View of a Kentucky Field

January 1, 2011, and our last day in Millersburg, Kentucky, for the holiday weekend…

From where I sit I can see–just outside the sliding glass doors–the line of scrub trees separating the expanse of the old house’s back yard from the cow pasture that swells gently up to the south and is crowned with tombstones, grand ones with names–mostly Miller but also others such as Earlywine and Toadvine–that conjure interesting characters in my mind.

Squatting near the corner of the yard is a small makeshift shed, its orange plexi-glass windows from the inside showing the world to be much warmer than it is this rainy first day of the new year.
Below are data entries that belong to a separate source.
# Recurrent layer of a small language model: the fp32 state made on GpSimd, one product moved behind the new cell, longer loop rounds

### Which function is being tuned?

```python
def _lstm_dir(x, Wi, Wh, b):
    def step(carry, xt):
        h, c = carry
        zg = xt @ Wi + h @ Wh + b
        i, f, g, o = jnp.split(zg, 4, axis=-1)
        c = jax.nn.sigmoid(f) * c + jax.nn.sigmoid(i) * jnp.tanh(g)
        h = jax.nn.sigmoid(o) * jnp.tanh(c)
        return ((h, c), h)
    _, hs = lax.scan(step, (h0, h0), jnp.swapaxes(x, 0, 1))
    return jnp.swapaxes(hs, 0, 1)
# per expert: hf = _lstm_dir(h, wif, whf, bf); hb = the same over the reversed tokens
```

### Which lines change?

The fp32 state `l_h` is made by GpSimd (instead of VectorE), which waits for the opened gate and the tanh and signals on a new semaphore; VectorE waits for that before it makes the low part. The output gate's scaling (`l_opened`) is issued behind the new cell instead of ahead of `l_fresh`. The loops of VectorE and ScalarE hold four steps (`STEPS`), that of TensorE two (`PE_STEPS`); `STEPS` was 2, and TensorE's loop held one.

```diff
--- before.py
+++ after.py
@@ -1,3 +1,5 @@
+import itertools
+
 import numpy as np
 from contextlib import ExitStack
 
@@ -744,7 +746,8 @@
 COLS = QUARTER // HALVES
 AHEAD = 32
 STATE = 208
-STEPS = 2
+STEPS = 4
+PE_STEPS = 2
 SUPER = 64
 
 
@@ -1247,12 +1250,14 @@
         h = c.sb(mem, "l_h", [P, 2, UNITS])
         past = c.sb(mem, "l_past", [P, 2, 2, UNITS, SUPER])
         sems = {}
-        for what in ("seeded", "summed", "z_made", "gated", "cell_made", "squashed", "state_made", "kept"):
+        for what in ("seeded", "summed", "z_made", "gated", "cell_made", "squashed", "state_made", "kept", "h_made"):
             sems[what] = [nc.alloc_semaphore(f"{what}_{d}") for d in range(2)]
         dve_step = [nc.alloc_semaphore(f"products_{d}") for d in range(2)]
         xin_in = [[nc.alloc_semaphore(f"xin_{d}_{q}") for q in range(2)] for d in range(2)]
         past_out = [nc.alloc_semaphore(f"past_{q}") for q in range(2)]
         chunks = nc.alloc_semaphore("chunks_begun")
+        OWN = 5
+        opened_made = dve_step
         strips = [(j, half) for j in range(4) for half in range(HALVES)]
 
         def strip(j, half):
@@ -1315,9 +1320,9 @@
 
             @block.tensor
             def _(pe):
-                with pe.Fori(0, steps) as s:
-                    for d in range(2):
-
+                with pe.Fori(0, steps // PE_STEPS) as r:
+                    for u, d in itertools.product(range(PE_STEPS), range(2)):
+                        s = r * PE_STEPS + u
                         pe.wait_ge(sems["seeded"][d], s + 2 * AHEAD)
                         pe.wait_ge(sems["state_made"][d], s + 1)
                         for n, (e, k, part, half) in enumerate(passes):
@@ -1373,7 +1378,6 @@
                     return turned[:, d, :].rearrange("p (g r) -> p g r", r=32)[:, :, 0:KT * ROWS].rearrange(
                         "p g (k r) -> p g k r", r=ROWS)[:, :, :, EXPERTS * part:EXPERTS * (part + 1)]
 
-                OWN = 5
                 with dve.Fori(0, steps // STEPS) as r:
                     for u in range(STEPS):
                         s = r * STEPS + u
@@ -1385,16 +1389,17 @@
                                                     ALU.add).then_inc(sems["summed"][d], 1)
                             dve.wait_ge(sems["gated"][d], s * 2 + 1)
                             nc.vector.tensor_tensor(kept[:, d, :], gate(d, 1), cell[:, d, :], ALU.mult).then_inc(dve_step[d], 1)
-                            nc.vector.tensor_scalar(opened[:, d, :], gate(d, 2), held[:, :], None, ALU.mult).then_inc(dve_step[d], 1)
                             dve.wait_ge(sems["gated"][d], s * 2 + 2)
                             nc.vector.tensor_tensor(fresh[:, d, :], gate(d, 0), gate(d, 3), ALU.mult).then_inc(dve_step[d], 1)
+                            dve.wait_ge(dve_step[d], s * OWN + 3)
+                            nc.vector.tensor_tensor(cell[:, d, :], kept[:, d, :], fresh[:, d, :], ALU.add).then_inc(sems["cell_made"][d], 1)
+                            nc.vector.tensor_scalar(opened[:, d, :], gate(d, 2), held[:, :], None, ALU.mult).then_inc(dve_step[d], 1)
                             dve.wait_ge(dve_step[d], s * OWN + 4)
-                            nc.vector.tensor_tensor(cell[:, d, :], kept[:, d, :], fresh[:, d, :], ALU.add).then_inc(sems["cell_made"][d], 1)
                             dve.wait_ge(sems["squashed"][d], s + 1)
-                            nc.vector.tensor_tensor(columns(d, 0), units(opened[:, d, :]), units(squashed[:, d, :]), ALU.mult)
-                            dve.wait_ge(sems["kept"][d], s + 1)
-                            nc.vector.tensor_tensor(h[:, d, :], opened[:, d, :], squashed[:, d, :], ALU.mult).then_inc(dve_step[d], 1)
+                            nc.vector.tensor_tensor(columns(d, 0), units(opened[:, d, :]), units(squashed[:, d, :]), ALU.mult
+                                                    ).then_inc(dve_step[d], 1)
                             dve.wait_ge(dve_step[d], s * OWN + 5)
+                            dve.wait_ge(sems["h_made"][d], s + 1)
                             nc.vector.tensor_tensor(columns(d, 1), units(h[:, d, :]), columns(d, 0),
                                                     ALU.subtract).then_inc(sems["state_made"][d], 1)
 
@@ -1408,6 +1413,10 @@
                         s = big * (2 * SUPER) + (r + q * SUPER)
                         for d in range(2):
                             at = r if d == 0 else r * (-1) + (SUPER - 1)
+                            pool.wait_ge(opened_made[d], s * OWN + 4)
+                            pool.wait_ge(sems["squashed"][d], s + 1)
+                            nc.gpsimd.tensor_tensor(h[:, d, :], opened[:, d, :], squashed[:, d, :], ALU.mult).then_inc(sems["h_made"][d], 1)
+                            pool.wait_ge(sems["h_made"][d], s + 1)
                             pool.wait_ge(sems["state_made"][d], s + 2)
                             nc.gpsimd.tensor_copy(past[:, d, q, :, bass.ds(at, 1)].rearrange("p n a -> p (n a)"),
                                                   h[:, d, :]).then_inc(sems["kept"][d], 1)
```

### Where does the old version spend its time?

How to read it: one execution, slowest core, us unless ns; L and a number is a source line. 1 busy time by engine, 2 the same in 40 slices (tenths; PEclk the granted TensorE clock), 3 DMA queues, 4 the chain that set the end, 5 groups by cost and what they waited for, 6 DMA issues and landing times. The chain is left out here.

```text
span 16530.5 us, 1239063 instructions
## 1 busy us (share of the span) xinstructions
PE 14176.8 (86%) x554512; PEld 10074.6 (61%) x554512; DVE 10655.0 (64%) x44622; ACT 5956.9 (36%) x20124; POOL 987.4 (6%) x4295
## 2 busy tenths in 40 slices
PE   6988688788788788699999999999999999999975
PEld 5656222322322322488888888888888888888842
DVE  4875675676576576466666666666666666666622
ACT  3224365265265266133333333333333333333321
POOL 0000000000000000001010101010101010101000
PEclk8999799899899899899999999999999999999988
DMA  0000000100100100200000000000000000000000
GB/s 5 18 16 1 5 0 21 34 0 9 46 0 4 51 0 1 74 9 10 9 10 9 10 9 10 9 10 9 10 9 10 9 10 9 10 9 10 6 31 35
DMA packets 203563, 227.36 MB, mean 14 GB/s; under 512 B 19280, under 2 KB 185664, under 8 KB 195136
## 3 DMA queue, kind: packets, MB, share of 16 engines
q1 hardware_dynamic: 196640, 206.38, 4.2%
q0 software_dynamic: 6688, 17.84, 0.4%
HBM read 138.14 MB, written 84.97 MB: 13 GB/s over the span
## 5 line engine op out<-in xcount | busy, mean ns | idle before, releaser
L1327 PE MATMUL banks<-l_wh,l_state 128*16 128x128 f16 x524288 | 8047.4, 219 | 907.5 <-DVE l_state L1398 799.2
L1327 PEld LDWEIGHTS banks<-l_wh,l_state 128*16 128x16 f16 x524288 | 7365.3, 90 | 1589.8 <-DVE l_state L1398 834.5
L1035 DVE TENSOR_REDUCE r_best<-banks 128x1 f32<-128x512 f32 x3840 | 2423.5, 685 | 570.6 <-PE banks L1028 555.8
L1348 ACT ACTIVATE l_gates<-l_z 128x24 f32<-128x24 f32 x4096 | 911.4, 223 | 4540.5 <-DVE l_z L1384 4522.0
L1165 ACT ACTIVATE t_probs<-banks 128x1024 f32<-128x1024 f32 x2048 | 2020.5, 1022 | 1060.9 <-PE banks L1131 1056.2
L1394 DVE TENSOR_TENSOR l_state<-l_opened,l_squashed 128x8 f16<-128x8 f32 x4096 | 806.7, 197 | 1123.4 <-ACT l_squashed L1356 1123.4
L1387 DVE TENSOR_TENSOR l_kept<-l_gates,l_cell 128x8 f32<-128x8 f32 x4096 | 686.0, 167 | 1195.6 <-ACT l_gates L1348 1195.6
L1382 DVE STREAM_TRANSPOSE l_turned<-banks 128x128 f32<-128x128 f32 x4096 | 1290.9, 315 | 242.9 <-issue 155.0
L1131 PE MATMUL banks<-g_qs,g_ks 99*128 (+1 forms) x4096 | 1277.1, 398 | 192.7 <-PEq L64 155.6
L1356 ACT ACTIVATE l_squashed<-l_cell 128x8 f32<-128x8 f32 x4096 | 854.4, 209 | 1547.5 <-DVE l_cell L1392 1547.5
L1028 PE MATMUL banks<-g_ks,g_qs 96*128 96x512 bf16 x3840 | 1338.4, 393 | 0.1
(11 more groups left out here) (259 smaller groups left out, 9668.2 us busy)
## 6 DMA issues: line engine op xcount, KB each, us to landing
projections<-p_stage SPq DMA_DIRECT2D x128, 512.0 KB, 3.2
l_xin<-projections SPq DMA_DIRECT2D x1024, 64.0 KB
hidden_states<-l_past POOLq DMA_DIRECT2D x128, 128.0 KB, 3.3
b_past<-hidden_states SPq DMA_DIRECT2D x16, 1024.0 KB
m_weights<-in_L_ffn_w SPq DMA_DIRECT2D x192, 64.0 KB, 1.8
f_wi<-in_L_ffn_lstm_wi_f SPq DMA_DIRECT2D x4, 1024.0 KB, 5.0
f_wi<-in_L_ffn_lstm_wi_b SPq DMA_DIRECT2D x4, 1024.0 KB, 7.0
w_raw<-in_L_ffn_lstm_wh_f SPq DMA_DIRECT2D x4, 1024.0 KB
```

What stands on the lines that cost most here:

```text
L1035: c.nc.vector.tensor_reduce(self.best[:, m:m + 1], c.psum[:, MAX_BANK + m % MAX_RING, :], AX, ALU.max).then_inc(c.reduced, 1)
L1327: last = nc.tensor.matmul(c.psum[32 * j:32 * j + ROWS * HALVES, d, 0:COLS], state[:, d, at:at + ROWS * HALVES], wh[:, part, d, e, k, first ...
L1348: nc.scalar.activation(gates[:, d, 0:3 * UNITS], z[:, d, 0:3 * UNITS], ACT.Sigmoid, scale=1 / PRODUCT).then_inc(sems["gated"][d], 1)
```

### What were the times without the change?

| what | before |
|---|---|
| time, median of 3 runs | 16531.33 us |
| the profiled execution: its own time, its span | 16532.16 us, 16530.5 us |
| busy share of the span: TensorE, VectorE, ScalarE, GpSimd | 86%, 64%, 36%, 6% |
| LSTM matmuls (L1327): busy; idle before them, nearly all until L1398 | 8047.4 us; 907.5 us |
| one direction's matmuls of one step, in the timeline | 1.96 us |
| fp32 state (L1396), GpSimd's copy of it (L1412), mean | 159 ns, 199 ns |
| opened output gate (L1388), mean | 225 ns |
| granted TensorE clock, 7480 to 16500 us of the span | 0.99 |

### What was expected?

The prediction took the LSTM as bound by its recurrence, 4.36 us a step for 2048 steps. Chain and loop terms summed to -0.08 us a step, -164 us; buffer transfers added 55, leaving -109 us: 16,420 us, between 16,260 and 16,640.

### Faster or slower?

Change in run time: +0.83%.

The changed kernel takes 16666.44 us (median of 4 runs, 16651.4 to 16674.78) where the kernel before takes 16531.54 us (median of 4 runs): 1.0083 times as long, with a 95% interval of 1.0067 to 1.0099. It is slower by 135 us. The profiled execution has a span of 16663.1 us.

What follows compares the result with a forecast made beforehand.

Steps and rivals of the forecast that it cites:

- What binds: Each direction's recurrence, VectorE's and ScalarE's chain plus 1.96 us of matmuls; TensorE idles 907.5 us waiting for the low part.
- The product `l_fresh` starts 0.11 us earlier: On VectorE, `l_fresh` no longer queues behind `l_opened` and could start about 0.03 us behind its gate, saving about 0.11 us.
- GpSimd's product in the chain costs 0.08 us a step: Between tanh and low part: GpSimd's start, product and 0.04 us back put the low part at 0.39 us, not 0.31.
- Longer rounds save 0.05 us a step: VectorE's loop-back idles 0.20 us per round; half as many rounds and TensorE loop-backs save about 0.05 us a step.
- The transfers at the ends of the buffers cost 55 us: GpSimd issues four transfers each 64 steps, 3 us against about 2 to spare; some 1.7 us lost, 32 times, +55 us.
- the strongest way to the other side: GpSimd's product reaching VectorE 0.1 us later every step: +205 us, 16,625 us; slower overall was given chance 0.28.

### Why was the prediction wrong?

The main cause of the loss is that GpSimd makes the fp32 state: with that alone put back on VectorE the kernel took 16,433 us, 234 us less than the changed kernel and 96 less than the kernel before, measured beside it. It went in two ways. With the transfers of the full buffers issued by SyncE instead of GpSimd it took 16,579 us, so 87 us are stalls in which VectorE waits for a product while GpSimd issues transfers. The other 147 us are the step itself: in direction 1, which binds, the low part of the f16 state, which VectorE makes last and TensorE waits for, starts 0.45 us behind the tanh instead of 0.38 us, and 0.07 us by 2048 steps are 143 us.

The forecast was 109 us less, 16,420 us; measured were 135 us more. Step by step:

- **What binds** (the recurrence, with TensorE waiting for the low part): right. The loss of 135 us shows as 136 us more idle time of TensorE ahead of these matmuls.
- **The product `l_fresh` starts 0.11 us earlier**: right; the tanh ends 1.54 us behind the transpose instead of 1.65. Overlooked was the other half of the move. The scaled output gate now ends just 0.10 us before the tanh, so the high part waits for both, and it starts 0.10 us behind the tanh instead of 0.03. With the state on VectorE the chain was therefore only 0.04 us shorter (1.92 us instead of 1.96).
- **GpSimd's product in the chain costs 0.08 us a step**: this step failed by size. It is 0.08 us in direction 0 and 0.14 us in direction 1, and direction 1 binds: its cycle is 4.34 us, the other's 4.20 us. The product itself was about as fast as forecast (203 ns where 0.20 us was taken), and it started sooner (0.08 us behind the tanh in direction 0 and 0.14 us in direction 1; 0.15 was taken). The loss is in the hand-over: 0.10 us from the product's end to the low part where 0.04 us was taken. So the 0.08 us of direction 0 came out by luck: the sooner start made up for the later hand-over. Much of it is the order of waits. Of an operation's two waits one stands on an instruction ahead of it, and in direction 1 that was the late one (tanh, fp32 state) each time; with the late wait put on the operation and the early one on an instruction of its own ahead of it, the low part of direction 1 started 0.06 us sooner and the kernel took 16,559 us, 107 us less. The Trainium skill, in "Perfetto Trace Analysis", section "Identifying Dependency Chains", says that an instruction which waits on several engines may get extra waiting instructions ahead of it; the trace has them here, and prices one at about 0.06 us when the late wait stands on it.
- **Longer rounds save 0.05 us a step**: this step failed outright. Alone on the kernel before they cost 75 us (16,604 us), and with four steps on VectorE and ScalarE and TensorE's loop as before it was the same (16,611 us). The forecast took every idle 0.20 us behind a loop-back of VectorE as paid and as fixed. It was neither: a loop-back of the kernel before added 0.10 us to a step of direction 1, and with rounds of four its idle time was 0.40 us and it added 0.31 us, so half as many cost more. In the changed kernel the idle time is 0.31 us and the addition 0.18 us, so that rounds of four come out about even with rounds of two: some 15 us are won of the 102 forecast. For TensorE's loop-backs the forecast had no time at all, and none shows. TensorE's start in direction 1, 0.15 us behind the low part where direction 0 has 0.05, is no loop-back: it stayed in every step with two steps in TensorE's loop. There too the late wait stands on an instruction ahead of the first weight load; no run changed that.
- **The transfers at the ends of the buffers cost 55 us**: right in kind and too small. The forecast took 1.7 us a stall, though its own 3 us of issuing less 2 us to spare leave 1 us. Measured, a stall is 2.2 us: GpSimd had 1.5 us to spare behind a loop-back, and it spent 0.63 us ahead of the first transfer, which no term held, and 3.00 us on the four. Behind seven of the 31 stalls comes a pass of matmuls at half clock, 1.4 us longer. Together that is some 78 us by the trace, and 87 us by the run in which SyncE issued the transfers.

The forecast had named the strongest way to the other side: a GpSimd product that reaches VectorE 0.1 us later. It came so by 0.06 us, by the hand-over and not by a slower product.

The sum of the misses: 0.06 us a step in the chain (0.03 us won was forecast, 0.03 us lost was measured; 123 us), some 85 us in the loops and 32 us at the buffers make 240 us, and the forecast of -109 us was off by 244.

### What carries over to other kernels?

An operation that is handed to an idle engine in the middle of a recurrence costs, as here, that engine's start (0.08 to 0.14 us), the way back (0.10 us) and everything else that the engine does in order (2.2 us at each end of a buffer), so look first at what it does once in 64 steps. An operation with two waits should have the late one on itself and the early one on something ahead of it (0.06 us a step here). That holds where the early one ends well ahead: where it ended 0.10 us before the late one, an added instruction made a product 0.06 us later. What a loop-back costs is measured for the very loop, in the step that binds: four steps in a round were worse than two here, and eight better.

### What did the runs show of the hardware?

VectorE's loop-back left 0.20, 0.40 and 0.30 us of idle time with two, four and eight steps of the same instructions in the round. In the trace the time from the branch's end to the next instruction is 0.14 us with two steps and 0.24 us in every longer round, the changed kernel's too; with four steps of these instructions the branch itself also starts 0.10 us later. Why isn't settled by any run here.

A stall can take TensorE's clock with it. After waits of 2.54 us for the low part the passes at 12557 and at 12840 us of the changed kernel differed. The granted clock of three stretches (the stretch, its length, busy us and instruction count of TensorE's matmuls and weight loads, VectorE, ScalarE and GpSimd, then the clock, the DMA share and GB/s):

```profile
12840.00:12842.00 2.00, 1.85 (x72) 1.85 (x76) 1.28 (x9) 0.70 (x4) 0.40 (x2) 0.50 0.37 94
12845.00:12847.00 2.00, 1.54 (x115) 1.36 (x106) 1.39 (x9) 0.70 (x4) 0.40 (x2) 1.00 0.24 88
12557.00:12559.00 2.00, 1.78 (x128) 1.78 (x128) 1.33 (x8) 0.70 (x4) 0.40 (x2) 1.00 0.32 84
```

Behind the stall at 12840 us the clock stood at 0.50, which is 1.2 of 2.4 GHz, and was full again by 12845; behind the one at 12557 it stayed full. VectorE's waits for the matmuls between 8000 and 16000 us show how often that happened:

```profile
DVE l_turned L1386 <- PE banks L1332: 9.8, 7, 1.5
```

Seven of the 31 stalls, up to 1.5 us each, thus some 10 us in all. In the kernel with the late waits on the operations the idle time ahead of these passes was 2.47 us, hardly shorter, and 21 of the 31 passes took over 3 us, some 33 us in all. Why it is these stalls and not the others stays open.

But I am looking out from inside the house and wondering who gazed at this landscape before I did and what she thought about while surveying the winter-yellowed pasture.

Photo by Meg

Curious about the history of the small town of Millersburg where my husband lives when he is not in Chicago with me, I did a quick search online and found a page from The Bourbon News, June 13, 1842. It provided a brief, but telling, glimpse into a time and culture nearly as foreign as the current southern culture is to this Midwesterner.

Thieves stole seventeen chickens from the coop of Geo. White, just before they arrived home from New York.

Dick Taylor of Midway, passed down to Millersburg Saturday. He said that his uncle Oscar Taylor sold over 2,000 feet of rope in a day or two, for the purpose of dragging the worms off the wheat and barley.

A colored woman sang and shouted herself to death at Louisville. (A much more honorable way to go, in my mind, than the following…)

Miss Laura Kennerd, of Lewis county, committed suicide by drowning, last Friday, on account of being disappointed in love.

Although society–and what makes the news–has changed, I wonder if the view from this window has changed much in the past 100 years.

The old pump outside the door where we’d like to have a patio instead makes me think not. The wrap around front porch still invites the family to quiet summer evenings sipping iced tea. Inside the house, we have torn out plaster walls meant to stand forever, telling from the effort it takes to remove them. The grand pocket doors slide reluctantly, and the coal fireplace in the main bedroom we are remodeling will be a nice place to burn candles one day.

Photo by Meg

Houses like ours have a “spirit” about them. Maybe something about the people who have lived here remains, their patterns of life tread into the dark wood floors, their laughter caught in the eaves, and their sorrows settled with the dirt and stone of the foundation.

The same is true of small towns like Millersburg whose new residents may wonder how on earth they came to be here but whose founders have become part of the field I now look out upon.